(Records from a dataset)
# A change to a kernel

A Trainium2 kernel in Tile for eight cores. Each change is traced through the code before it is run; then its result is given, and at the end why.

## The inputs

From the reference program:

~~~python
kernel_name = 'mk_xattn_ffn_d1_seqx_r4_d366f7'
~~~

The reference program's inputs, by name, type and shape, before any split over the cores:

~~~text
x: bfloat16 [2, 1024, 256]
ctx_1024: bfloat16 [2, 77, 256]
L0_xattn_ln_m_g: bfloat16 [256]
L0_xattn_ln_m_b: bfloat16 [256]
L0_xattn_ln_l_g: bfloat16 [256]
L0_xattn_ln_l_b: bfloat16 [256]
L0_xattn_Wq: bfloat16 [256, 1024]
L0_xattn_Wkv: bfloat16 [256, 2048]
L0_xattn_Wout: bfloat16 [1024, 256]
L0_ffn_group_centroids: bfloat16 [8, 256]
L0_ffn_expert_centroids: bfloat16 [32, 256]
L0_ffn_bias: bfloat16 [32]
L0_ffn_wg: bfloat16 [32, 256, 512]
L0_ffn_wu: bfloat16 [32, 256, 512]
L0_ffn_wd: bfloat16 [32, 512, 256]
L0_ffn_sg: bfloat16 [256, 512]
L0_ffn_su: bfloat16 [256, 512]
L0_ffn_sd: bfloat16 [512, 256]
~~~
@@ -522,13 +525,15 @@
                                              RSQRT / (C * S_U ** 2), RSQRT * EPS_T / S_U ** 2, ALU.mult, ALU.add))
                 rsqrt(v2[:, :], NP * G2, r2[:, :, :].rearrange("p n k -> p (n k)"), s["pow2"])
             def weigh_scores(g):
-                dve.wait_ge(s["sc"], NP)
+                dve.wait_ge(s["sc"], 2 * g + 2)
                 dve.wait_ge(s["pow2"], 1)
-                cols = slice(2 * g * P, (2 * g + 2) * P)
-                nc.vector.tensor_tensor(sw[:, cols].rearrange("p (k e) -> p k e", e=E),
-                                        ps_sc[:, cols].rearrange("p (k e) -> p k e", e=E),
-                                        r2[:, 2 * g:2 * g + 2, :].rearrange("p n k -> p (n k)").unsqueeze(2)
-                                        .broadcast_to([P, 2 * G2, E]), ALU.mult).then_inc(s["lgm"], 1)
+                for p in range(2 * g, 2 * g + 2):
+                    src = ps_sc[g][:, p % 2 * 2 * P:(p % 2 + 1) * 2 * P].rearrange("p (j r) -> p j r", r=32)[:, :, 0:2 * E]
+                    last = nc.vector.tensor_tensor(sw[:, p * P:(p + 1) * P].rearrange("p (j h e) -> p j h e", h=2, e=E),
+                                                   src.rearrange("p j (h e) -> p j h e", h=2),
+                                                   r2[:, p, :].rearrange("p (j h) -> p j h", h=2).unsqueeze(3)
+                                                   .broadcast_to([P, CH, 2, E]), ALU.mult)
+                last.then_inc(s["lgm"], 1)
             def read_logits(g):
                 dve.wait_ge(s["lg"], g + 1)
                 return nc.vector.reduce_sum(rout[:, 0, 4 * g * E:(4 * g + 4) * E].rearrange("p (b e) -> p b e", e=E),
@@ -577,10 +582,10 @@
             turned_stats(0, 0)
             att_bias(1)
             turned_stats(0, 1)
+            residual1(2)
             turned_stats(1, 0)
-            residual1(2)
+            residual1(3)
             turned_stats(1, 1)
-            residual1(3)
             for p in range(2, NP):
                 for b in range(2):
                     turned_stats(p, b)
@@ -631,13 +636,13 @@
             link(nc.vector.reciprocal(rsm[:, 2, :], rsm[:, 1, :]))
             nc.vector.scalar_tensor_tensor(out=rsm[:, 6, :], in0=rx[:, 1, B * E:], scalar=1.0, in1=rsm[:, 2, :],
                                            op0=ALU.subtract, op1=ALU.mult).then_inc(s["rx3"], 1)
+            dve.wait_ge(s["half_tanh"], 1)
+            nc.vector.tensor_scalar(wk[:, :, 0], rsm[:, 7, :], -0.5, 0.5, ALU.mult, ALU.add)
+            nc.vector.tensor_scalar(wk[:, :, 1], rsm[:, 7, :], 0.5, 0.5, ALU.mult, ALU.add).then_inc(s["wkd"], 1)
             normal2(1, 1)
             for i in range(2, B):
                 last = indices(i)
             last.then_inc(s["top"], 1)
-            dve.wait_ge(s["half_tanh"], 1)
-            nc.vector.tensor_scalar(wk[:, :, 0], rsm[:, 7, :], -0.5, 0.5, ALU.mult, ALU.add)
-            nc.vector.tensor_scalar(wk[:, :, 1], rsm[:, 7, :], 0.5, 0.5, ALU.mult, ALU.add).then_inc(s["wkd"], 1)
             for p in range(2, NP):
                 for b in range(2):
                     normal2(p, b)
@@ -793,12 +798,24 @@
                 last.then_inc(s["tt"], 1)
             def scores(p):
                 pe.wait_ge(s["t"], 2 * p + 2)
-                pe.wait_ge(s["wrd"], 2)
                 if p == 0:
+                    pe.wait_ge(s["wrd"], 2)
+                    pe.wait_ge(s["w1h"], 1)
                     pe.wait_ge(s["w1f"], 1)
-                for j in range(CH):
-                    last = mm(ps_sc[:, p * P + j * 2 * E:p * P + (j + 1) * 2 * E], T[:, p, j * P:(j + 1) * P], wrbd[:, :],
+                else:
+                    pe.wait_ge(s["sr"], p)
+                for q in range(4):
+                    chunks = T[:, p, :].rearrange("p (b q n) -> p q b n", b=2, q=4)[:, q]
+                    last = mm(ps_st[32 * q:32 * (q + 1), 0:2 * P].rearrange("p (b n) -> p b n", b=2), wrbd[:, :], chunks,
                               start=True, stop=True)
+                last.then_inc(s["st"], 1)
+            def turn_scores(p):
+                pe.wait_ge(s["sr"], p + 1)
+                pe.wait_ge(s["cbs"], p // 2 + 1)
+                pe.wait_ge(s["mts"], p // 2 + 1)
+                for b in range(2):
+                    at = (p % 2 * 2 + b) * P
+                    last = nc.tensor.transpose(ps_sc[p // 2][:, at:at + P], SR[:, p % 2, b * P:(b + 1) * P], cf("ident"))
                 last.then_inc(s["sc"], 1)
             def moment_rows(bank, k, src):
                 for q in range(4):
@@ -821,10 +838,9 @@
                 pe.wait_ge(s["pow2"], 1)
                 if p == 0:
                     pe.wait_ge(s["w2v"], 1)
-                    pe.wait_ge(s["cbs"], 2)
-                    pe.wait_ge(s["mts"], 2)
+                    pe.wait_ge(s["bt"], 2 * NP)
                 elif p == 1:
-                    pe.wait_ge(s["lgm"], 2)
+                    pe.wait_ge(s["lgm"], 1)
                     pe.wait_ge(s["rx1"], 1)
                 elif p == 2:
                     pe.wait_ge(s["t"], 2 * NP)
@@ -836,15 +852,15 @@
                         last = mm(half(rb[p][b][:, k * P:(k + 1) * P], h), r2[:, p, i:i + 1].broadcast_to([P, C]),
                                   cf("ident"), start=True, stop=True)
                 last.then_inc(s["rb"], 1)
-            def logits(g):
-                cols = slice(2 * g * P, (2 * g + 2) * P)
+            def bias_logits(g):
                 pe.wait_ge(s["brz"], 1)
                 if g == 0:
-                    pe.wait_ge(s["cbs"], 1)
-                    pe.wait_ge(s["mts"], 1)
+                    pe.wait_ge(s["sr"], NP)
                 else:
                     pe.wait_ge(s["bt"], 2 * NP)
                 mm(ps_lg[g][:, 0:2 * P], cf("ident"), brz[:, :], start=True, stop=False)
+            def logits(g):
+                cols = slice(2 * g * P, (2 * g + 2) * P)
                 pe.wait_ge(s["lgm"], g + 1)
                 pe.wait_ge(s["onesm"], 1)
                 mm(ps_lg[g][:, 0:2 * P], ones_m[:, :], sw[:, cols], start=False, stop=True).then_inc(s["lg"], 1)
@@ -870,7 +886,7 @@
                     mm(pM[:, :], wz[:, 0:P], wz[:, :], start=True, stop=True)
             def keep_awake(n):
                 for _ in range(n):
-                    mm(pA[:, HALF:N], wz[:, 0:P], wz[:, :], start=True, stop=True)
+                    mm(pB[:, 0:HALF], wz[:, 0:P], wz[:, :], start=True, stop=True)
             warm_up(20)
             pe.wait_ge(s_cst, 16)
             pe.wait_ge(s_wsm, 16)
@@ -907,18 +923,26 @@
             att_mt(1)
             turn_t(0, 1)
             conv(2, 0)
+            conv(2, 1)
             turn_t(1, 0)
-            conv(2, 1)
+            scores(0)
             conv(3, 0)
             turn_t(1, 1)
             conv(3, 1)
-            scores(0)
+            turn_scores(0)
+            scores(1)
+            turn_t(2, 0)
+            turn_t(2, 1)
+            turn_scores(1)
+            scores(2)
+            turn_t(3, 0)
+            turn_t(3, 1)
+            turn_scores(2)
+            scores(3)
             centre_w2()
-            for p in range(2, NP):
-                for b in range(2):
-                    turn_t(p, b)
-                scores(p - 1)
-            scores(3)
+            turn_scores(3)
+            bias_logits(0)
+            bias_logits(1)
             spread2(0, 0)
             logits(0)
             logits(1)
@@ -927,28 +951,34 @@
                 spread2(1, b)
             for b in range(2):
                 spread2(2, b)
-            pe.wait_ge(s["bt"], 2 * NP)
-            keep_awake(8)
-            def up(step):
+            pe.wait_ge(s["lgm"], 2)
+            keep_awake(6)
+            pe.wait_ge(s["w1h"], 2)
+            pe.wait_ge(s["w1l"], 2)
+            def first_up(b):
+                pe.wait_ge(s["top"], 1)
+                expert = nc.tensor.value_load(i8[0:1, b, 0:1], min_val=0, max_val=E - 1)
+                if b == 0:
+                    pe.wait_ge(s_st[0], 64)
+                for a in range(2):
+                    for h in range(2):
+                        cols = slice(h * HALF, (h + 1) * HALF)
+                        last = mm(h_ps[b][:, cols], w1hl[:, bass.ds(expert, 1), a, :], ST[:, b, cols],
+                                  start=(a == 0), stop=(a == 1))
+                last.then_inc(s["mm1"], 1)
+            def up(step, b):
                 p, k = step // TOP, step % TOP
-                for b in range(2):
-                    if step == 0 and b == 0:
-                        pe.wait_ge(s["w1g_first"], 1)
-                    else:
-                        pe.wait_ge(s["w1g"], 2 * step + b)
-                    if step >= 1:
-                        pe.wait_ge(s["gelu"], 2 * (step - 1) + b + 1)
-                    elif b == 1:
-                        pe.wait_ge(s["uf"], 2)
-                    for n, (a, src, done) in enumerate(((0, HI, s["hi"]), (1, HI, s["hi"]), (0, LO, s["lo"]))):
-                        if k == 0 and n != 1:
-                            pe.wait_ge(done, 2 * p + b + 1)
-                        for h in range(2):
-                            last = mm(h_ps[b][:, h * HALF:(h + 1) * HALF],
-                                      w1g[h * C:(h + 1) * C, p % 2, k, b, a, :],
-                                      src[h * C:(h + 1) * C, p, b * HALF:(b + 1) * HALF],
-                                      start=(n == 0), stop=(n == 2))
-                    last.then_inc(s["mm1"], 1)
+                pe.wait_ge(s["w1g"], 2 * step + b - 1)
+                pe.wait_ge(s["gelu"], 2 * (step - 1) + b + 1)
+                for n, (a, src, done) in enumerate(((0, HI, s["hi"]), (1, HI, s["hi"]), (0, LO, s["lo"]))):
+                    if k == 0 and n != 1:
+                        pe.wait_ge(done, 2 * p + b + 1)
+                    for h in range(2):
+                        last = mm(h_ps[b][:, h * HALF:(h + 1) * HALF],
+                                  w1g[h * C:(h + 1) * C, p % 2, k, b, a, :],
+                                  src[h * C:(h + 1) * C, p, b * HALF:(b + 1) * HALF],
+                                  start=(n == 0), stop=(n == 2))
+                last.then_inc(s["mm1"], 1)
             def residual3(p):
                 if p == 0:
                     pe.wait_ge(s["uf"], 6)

• [Work order]:
One number makes up the answer: the number of lines among the entries that include the word "rearrange".

• [The completed task]:
11